Recent news about nuclear power plants in our region should be enough to show that the industry’s alleged renaissance is in trouble.  Never seen before breakdowns and off the charts construction costs should cause NC regulators to scrutinize and question any further nuclear energy plans.

Crystal River – This existing Progress Energy nuke on Florida’s west coast has been shut down since 2009 and is expected to remain off line until at least 2014 – why – because the attempted replacement of the steam generator resulted in three separations of a building wall – each the size of a basketball court!  This problem has never been seen before at a reactor.  Repairs and replacement power are estimated at $2.5 Billion – and it’s not clear who will pay – but Progress’ insurer stopped paying claims in 2011.  The impact on the Duke-Progress merger could be significant if Progress brings such a liability to the table.

Plant Vogtle – A report released this week by Georgia Power shows that two under-construction reactors in eastern Georgia near the SC border, are in deep trouble.  Design flaws and the corrective action required to address them have already resulted in an eight-month construction delay.  And Georgia Power is claiming trade secrets on virtually all cost information except an old estimate of $14 Billion for the two reactors.

Check out this page from the report:

… (Page 10) The original certified budget included a forecast for REDACTED based on REDACTED annual escalation. To date, REDACTED rates have experienced a REDACTED annual escalation rate.  Combining the REDACTED to date with a forecast for future REDACTED rates based on July 2010 actual values escalated at REDACTED, the Project forecasts REDACTED.

Yet, the company awaits an $8.33 Billion loan guarantee from the US Department of Energy to build Vogtle #3 and 4 – in other words since Wall Street investors consider nukes a risky investment, the federal government will assume the debt if the borrower defaults. But the cost information is a trade secret!

VC Summer – located near Columbia, South Carolina Summer is owned by SC Electric and Gas, Santee Cooper and the electric cooperative SCANA. There is one existing reactor and two more are under construction.  Extra costs and construction delays are mounting for #2 and 3 because of “unanticipated rock conditions” for the foundation, design modifications and delays in receiving plant components.  Current cost estimates are $380 Million. Meanwhile, Duke Energy Carolinas has an option to purchase up to 10% of the plant and Progress Energy is also in negotiations over buying a share of the plant.

One final note – both Vogtle and Summer are likely to suffer further cost escalations and delays because there will be changes required by the NRC as a result of the Fukushima tragedy in Japan as well as experimental nature of the Westinghouse reactor design.


  1. Rob Schofield

    March 2, 2012 at 11:30 am

    Thanks for following this Lisa.
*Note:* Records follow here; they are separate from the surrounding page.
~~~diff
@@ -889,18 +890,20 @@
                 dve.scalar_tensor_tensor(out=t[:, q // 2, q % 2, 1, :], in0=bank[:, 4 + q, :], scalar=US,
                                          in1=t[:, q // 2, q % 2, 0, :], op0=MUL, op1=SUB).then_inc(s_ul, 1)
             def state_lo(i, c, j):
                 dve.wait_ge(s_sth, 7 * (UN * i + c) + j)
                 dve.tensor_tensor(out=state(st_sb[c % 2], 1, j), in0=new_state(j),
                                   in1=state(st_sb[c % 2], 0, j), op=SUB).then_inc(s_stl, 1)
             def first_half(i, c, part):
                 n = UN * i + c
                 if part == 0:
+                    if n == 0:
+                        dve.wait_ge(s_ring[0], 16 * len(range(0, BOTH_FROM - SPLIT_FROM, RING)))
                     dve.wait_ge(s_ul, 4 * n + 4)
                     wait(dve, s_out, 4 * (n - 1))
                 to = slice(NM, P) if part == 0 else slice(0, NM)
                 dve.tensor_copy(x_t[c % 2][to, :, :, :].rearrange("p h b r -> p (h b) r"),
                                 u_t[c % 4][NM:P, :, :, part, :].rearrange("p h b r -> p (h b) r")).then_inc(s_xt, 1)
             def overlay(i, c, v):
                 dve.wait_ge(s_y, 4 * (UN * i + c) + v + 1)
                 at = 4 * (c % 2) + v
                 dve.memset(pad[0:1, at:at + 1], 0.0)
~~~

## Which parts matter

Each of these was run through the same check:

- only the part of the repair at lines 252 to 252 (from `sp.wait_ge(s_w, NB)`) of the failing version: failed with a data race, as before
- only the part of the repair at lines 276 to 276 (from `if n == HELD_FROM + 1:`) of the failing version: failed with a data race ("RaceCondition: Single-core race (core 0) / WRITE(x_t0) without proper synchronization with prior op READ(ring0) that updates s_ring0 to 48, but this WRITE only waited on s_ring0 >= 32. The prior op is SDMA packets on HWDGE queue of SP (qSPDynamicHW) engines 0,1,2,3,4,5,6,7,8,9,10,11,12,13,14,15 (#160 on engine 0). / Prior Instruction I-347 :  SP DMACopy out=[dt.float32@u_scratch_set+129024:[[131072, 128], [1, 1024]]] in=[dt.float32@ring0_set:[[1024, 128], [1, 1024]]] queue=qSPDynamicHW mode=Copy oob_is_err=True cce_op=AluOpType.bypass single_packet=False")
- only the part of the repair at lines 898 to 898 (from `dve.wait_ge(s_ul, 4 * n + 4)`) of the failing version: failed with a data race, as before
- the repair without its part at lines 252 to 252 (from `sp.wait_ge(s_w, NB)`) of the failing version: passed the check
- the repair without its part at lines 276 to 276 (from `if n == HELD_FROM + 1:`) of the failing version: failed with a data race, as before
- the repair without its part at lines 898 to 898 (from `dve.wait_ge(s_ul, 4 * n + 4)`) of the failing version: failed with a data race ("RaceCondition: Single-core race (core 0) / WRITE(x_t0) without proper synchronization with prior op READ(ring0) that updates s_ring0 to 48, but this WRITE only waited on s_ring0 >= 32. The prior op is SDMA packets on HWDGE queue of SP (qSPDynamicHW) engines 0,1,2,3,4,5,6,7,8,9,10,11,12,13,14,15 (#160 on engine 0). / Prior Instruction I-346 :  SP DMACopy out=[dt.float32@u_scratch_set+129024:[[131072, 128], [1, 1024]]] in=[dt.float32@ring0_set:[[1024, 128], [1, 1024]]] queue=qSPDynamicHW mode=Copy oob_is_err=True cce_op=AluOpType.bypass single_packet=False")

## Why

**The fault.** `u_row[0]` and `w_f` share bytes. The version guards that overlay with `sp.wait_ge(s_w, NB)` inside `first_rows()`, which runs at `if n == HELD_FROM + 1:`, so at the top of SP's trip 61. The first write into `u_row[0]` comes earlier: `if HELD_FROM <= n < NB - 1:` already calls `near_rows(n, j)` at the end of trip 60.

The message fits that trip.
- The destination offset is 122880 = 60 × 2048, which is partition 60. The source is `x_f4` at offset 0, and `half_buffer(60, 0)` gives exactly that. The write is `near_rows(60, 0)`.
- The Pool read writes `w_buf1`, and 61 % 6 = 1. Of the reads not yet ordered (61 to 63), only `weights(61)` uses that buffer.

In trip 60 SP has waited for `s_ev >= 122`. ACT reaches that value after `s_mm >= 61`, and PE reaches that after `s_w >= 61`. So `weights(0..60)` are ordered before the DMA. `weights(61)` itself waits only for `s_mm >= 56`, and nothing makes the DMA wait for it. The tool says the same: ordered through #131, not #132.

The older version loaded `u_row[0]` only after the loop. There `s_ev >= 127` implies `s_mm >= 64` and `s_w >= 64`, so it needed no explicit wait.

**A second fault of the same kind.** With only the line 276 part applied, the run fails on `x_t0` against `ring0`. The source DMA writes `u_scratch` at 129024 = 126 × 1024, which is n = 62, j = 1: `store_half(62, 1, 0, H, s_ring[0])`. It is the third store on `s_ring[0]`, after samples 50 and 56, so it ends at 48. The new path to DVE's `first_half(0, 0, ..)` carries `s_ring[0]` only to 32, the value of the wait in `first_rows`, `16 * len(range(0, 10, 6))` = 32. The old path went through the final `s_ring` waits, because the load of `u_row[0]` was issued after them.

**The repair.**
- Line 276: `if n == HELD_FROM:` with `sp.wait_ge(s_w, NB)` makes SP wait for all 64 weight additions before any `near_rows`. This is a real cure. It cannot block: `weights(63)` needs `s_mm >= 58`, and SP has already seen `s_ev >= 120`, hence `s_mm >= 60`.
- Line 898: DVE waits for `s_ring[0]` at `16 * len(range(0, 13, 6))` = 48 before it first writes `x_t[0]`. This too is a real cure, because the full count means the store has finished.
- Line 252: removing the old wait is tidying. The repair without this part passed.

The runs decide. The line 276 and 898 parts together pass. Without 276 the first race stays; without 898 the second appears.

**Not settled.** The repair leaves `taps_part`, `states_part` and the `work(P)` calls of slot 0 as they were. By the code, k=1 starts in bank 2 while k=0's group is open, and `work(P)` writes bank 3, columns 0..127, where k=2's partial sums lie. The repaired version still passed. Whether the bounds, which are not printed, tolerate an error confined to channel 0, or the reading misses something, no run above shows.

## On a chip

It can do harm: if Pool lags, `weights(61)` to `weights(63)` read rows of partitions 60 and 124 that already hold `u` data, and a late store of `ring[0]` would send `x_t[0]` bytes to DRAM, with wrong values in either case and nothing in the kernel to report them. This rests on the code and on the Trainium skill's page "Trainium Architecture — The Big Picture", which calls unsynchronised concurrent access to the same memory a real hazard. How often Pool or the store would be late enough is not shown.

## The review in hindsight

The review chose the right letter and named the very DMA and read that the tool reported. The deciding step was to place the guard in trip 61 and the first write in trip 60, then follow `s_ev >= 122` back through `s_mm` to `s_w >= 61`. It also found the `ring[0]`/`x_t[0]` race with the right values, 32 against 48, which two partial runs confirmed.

It’s hard to believe we’re having to fight this battle all over again three decades after so many of us thought it had been won.

  2. Frank Burns

    March 2, 2012 at 11:51 am

    Rob, what battle are you referring to? Are you against nuclear power? You all don’t want coal, oil, natural gas, hydro or nuclear. Do you think windmills and solar will handle base load?

  3. Doug

    March 2, 2012 at 12:51 pm

    Don’t you know Frank ? Rob and his cohorts live in this dream world where renewables supply endless amounts of clean,cheap,beautiful energy with no pollution.What a gullible bunch !

  4. JNelly

    March 2, 2012 at 2:33 pm

    Agreed. Nuclear is the only way to meet our power demands. I wonder if anyone who complains has ever considered that part of the reason proposed plants run into issues during construction is because we haven’t “learned” enought about nuclear plant design. Why? Because there are too many folks who “oppose” nuclear and prevent plants from being built. We learn by doing!
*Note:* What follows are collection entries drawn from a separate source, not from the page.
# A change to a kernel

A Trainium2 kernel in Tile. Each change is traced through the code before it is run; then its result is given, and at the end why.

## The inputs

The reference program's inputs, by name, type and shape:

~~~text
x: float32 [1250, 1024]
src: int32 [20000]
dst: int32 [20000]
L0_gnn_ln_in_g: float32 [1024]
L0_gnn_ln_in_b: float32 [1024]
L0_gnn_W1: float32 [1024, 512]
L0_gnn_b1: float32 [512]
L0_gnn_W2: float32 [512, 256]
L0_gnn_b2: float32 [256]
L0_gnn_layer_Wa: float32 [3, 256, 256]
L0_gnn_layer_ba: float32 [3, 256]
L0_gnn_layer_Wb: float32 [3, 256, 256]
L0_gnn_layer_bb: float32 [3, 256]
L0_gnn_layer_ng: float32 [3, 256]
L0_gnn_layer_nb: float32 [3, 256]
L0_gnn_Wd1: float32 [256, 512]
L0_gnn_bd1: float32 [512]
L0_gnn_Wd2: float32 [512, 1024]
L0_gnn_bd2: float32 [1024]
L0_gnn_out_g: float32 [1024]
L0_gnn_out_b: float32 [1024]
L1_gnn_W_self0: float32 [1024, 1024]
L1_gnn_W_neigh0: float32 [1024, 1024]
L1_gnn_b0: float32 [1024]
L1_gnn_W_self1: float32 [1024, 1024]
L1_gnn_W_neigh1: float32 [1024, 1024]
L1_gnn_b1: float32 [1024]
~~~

    Wind and solar are a supplement to US power demand, not the answer. And the future for smaller communities, especially those off the grid, is in modular nukes. Again, watch all “green” bunch come out and start protesting to stop the development of those too.

    Nuclear is about the only thing Obama has gotten right (and member of his own administration are opposing him on it). I don’t understand what people want in this country.

  5. Rob Schofield

    March 2, 2012 at 3:06 pm

    Wow, cool — a hostile takeover from the pro-nukers. We must’ve gotten cross-posted on Meltdown Monthly..

    Who knew that the solution to preventing more TMI’s, Chernobyls and Fukushimas is to build MORE nukes? How silly of me not to have realized that large multinational corporations attempting to maximize profits, share prices and CEO compensation will do a better job of protecting humanity from additional catastrophes that will ruin large swaths of the planet for centuries to come than the silly and antiquated idea of publicly promulgated safety and environmental regulations.

    Forgive my silly naïveté.

  6. Susan

    March 4, 2012 at 8:40 am

    A massive switch from coal, oil, natural gas and nuclear power plants to solar power plants could supply 69 percent of the U.S.’s electricity and 35 percent of its total energy by 2050. But $420 billion in subsidies from 2011 to 2050 would be required to fund the infrastructure and make it cost-competitive. We could have found the money; yes, it would have been extremely difficult, but worth every penny. The money our country has spent on protecting oil supplies, in countries that want us dead, two wars and so many dead young people, that direction didn’t produce anything but fear on our part and contempt in the countries we invaded. Oh, and “trilions” of dollars, on war, down the hole and record profits for oil companies who didn’t spend a dime on safe passage. Oil companies wallow in cash when the average person suffers through ever increasing gas, diesel and home heating prices.

  7. Lisa Finaldi

    March 4, 2012 at 7:49 pm

    An independent report about how solar pricing is on a downward trend while nuclear is on the upward:


    And this one about dealing with intermittent electricity sources – another myth by the nuclear proponents:


    Renewable energy combined with efficiency and conservation measures can take the place of nuclear power.

  8. Frank Burns

    March 4, 2012 at 8:26 pm

    As a consumer, I’m not prepared for these costs. I’m content to continue with the current system.

  9. Jeff S

    March 4, 2012 at 9:56 pm

    Sorry, but that shouldn’t really be your choice to make Frank.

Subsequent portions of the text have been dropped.